What you have to do: Search the entries below for the string "cols" and copy the lines that hold it.

Stored data:
-- Opening Marker --

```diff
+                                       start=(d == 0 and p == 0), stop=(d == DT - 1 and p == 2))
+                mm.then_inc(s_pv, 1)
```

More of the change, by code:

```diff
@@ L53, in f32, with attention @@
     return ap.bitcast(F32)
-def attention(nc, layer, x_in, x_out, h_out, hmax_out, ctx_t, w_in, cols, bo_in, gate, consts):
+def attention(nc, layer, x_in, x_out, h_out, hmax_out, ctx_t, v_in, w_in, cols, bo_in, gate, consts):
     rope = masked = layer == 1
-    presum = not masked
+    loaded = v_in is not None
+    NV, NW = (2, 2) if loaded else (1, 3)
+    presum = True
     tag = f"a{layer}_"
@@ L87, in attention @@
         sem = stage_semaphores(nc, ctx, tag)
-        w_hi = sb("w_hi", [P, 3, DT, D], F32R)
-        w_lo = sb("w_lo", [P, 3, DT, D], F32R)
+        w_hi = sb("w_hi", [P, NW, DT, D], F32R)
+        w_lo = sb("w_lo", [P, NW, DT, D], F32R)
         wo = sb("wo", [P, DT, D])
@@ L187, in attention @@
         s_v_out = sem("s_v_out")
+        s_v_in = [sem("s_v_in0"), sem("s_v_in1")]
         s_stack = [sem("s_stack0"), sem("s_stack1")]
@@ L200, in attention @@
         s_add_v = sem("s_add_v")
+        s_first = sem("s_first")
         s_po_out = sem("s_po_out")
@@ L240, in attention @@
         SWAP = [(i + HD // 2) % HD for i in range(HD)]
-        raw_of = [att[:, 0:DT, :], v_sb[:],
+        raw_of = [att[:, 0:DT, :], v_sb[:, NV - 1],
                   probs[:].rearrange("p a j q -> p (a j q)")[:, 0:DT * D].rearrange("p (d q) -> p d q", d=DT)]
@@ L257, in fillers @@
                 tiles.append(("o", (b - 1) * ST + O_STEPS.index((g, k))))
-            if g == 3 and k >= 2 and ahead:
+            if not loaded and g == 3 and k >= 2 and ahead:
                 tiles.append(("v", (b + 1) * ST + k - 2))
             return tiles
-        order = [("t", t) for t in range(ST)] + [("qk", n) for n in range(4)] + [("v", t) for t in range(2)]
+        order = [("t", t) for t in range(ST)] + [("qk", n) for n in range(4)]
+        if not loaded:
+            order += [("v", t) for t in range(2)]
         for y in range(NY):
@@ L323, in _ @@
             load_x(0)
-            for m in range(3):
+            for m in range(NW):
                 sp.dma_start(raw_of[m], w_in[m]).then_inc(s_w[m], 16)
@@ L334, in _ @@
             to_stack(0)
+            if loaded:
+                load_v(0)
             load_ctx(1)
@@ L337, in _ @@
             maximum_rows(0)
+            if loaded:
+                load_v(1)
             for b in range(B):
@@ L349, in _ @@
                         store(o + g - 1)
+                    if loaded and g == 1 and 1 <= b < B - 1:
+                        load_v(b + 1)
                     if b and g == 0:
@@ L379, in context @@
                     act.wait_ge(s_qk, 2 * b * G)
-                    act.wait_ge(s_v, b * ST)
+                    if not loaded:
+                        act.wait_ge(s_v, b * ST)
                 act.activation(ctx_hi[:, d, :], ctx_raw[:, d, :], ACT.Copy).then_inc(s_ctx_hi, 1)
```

-- Closing Marker --

Answer below:
-def attention(nc, layer, x_in, x_out, h_out, hmax_out, ctx_t, w_in, cols, bo_in, gate, consts):
+def attention(nc, layer, x_in, x_out, h_out, hmax_out, ctx_t, v_in, w_in, cols, bo_in, gate, consts):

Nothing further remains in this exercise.